Volume form under holomorphic automorphisms $(M,\omega)$ is a compact Kaehler manifold and $f_{t,s}$ are 1-parameter group generated by holomorphic vector fields $V_s$. My question is whether the function $\frac{f_{t,s}^* \omega^n}{\omega^n}$ is a bounded independent of $t$ and $s$. If not, can we control the $L^p$($p>1$) norm of $\frac{f_{t,s}^* \omega^n}{\omega^n}$ uniformly with respect to $t$ and $s$?

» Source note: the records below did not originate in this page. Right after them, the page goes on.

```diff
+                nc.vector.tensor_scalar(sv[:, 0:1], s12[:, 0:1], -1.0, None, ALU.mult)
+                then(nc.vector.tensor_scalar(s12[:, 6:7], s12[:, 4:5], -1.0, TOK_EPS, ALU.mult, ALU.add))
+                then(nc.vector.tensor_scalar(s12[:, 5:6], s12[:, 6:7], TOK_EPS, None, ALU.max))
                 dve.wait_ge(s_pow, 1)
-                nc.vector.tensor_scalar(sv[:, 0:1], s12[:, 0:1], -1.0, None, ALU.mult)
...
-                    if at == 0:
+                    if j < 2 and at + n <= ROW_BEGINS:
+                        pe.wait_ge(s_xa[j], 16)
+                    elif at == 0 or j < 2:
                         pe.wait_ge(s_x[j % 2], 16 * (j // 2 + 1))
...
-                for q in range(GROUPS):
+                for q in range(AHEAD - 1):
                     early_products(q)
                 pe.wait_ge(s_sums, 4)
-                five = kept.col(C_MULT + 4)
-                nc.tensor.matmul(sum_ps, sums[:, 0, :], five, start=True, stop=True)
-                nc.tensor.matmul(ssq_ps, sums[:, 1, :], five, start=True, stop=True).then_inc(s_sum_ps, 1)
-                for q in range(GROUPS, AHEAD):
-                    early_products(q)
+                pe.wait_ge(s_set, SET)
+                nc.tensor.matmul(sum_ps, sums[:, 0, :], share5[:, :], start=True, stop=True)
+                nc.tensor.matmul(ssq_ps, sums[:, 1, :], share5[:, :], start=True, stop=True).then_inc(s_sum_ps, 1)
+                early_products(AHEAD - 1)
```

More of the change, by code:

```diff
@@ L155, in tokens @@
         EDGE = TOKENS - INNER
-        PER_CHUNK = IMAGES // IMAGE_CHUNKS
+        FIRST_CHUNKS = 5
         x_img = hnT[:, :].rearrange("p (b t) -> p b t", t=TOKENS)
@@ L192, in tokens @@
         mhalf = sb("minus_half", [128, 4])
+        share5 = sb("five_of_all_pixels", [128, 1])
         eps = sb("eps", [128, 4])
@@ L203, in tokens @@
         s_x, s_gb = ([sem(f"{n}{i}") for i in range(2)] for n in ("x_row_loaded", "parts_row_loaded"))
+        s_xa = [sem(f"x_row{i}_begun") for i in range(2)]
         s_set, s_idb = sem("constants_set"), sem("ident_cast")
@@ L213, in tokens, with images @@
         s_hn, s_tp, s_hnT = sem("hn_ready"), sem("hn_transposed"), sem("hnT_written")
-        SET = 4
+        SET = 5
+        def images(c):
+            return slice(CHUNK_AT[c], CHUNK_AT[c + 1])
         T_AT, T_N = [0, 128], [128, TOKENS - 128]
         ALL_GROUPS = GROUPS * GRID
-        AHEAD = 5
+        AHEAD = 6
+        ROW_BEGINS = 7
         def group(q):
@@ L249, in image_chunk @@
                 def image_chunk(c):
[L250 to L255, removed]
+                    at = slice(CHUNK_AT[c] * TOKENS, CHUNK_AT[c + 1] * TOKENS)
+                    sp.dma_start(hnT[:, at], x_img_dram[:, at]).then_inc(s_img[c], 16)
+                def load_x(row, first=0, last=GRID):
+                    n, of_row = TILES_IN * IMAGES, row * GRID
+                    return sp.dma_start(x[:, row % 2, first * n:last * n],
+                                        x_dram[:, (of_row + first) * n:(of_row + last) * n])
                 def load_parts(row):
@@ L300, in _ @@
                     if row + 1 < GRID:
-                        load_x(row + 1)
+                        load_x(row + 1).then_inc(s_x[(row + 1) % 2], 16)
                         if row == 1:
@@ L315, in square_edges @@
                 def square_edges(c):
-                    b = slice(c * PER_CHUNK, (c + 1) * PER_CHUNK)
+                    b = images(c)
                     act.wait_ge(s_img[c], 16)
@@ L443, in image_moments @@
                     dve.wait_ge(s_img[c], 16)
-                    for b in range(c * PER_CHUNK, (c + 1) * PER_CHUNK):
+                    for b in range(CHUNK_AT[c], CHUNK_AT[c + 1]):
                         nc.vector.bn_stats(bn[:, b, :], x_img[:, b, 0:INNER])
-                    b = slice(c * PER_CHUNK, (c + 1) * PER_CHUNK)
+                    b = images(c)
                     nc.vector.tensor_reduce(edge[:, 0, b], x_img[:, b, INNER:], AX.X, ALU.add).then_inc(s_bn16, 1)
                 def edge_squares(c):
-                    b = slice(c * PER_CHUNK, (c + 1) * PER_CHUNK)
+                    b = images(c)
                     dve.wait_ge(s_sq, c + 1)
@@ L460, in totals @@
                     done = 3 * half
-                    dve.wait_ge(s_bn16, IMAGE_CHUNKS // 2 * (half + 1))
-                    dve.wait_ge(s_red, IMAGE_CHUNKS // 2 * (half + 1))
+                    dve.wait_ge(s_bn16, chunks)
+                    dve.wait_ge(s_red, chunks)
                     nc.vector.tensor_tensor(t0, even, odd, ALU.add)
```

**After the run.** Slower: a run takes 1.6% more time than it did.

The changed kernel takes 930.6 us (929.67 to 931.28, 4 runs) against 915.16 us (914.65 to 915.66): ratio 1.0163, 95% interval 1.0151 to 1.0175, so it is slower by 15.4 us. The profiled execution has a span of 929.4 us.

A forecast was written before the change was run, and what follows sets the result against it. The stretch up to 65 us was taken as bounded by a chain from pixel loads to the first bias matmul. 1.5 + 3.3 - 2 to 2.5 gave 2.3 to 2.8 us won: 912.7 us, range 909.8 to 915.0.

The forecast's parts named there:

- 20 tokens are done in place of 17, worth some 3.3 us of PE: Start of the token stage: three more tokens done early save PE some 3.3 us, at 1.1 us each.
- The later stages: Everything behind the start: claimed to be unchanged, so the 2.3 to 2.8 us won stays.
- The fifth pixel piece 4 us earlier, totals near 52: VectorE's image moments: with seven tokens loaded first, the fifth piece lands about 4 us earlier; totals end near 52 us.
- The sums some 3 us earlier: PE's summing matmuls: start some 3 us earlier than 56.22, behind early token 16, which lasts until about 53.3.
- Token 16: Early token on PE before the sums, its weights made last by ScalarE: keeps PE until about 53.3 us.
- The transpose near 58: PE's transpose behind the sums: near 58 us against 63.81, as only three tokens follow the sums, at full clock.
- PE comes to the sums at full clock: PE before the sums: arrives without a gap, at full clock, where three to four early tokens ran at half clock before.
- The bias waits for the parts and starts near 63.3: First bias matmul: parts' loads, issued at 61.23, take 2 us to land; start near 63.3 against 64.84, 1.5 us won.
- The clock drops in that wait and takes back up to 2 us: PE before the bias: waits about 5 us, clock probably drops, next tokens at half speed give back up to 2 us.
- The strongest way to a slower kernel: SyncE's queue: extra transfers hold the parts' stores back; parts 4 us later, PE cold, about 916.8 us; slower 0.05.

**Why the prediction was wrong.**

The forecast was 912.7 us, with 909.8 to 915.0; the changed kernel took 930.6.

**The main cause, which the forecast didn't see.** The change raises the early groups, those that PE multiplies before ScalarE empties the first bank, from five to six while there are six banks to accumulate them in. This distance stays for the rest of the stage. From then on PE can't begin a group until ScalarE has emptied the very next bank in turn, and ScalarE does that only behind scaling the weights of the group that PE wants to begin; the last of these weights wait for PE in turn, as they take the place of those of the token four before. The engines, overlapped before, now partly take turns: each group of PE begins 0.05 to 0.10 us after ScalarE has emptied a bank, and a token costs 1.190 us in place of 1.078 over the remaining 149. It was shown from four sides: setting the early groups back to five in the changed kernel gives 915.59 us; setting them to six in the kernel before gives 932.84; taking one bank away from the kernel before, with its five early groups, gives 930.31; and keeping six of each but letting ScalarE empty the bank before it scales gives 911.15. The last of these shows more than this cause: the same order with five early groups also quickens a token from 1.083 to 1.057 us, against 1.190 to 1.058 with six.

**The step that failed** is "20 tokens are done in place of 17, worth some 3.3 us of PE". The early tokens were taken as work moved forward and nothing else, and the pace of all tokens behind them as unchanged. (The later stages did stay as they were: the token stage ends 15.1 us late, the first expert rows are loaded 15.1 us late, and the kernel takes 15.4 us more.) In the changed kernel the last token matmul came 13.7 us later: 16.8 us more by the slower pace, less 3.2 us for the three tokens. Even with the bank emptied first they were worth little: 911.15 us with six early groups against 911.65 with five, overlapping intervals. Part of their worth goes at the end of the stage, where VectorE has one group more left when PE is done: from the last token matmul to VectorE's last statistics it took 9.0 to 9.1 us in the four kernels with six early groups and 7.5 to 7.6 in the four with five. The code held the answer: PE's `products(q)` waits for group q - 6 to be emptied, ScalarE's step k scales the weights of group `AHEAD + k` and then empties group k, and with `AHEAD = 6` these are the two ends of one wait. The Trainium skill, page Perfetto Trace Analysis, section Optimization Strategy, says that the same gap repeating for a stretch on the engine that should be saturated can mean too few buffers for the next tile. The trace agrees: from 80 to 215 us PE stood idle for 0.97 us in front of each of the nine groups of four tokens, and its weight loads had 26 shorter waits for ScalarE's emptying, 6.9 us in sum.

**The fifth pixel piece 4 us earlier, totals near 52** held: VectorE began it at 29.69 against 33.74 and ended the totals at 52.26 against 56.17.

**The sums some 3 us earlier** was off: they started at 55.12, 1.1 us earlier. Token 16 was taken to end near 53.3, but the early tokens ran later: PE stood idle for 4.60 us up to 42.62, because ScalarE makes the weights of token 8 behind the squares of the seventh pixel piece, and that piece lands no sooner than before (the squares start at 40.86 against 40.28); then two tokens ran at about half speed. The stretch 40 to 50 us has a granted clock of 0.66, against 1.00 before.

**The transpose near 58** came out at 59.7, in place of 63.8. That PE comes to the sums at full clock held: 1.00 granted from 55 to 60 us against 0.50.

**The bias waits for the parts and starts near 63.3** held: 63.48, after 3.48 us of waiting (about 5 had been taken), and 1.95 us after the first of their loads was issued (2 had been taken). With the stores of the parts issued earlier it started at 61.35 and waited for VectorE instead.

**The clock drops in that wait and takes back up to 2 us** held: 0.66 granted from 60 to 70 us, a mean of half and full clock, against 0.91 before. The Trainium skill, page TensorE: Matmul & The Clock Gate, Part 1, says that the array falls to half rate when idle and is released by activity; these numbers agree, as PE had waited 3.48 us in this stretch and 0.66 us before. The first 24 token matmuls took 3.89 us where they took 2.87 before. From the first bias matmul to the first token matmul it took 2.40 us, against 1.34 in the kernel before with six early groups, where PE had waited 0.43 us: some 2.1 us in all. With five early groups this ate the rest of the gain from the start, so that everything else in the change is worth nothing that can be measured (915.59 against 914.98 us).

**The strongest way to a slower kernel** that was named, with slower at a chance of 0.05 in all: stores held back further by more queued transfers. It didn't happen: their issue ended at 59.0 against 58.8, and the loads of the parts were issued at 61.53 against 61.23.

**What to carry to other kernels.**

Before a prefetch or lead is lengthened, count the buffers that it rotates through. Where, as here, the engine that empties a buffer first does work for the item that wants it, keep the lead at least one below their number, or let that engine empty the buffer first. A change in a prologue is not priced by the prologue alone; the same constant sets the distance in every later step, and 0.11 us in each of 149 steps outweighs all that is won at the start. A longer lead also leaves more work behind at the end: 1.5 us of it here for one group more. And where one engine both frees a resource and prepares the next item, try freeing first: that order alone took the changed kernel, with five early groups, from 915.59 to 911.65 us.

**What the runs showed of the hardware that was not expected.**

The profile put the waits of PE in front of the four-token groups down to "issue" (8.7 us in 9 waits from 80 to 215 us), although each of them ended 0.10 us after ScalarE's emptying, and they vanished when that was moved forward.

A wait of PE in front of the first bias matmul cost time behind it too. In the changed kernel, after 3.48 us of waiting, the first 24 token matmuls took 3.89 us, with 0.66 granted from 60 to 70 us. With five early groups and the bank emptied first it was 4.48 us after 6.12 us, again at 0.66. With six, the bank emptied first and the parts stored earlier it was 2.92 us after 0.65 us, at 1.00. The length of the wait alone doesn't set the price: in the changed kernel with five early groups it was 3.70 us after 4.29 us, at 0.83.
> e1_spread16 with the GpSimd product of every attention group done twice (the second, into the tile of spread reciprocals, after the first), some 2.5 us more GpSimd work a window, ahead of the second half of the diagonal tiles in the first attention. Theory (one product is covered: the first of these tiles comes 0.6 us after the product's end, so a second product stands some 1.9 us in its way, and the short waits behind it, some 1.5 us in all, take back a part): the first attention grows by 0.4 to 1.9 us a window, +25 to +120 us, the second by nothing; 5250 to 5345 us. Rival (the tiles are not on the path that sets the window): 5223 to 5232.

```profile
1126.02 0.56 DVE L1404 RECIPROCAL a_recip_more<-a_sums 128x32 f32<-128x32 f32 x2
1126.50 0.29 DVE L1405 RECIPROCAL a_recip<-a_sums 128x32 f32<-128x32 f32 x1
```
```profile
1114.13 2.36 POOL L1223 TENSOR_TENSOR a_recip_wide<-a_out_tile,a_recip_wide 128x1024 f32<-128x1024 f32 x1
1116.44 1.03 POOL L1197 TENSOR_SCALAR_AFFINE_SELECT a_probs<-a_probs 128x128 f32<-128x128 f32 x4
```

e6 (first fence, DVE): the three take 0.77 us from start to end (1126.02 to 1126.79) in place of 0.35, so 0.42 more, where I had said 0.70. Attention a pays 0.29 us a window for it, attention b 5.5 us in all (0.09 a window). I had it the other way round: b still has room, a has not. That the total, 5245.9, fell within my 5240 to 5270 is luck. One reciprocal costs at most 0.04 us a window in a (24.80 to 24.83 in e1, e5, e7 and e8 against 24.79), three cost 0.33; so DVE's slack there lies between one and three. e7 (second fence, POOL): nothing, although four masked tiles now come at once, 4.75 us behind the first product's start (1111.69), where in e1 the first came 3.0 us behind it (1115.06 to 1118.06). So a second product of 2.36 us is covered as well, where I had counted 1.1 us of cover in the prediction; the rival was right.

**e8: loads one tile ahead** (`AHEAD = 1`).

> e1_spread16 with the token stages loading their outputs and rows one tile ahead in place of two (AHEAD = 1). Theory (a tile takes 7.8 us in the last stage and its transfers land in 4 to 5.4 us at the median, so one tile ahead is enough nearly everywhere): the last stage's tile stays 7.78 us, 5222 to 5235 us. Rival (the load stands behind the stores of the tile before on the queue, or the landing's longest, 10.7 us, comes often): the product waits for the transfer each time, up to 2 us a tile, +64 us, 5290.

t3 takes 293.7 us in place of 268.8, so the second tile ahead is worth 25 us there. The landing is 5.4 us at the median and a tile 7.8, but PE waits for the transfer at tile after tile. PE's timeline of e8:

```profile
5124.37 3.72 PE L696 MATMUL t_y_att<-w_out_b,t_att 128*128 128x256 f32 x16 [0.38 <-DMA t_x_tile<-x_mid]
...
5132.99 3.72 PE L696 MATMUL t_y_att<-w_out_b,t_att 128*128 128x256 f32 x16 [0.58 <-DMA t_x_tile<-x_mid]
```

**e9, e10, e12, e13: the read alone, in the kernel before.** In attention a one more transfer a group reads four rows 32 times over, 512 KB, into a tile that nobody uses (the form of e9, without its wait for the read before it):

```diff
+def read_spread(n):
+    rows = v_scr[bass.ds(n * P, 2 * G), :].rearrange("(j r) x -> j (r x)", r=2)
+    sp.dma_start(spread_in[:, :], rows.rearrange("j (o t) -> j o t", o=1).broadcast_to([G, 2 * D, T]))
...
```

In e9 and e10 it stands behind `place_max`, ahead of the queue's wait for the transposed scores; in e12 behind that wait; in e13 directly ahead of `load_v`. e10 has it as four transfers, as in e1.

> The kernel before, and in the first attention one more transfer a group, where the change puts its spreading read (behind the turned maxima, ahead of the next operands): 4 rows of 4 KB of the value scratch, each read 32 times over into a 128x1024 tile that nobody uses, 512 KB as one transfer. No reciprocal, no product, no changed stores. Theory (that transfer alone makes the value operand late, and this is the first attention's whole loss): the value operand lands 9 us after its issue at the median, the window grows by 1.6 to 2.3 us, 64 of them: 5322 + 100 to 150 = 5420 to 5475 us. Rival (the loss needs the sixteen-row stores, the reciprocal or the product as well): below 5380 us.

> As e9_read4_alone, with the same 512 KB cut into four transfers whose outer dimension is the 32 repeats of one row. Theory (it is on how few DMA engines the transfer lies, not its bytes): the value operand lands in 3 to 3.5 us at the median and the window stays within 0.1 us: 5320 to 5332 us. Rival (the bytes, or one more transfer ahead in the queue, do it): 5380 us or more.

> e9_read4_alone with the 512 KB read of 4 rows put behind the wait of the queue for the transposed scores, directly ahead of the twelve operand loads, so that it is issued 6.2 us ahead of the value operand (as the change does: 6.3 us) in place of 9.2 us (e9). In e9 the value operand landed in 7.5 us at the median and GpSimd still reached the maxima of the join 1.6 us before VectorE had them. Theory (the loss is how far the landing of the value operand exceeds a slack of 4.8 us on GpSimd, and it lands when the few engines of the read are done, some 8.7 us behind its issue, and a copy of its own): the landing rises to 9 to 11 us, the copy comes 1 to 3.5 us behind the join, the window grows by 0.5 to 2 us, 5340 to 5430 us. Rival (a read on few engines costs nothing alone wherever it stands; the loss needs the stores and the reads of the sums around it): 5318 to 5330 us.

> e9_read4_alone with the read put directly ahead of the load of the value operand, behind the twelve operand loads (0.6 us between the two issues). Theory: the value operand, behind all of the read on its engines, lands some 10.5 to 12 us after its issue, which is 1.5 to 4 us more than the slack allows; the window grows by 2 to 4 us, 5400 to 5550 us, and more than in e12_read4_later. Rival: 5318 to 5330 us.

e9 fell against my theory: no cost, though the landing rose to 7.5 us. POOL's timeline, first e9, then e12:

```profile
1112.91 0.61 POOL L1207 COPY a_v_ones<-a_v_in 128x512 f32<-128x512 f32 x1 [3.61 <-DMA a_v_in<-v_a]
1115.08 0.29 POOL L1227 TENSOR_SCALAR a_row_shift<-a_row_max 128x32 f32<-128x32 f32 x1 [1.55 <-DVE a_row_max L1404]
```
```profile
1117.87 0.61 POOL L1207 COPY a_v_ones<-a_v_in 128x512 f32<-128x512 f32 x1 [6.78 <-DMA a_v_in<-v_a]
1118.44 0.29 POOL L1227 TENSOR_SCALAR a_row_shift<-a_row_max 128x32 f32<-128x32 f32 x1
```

 A: There is no such bound.  As a counterexample take $(M,\omega)=(\mathbb{CP}^1, \omega_{FS})$.  Identify $\mathbb{CP}^1$ with $\mathbb{C}\cup \infty$; in such co-ordinates
$$\omega_{FS}=\frac{i dz\wedge d\overline z}{(1+|z|^2)^2}.$$
The radial vector field $V=z\partial/\partial z$ on $\mathbb{C}$ extends smoothly to a holo vector field on $\mathbb{CP}^1$, and the pullbacks of $\omega_{FS}$ by the family of diffeomorphisms generated by $V$ are
$$\omega_{\lambda}=\frac{i dz\wedge d\overline z}{(\lambda^{-1}+\lambda|z|^2)^2},$$
where $\lambda$ varies in $\mathbb{R}^+$.  The ratio
$$
\frac{\omega_\lambda}{\omega_1}=\frac{(1+|z|^2)^2}{(\lambda^{-1}+\lambda|z|^2)^2}
$$
is clearly unbounded.  The $L^p$ norm of this quantity is also unbounded ($p>1$), since for $\lambda$ large,
\begin{align*}
\int_\mathbb{C}\left[\frac{\omega_\lambda}{\omega_1}\right]^{2p}\omega_1
&=\int_\mathbb{C}\frac{(1+|z|^2)^{2p-2}}{(\lambda^{-1}+\lambda|z|^2)^{2p}}i dz\wedge d\overline z\\
&\geq\int_{|z|<\lambda^{-1}}\frac{(1+|z|^2)^{2p-2}}{(\lambda^{-1}+\lambda|z|^2)^{2p}}i dz\wedge d\overline z\\
&\geq\int_{|z|<\lambda^{-1}}\frac{i dz\wedge d\overline z}{(2\lambda^{-1})^{2p}}\\
&=C\lambda^{2p-2}.
\end{align*}
One remark:  I don't understand why there are two parameters $t$ and $s$ in your notation -- usually the notation for a 1-parameter subgroup features only one parameter!  Did I misunderstand your question?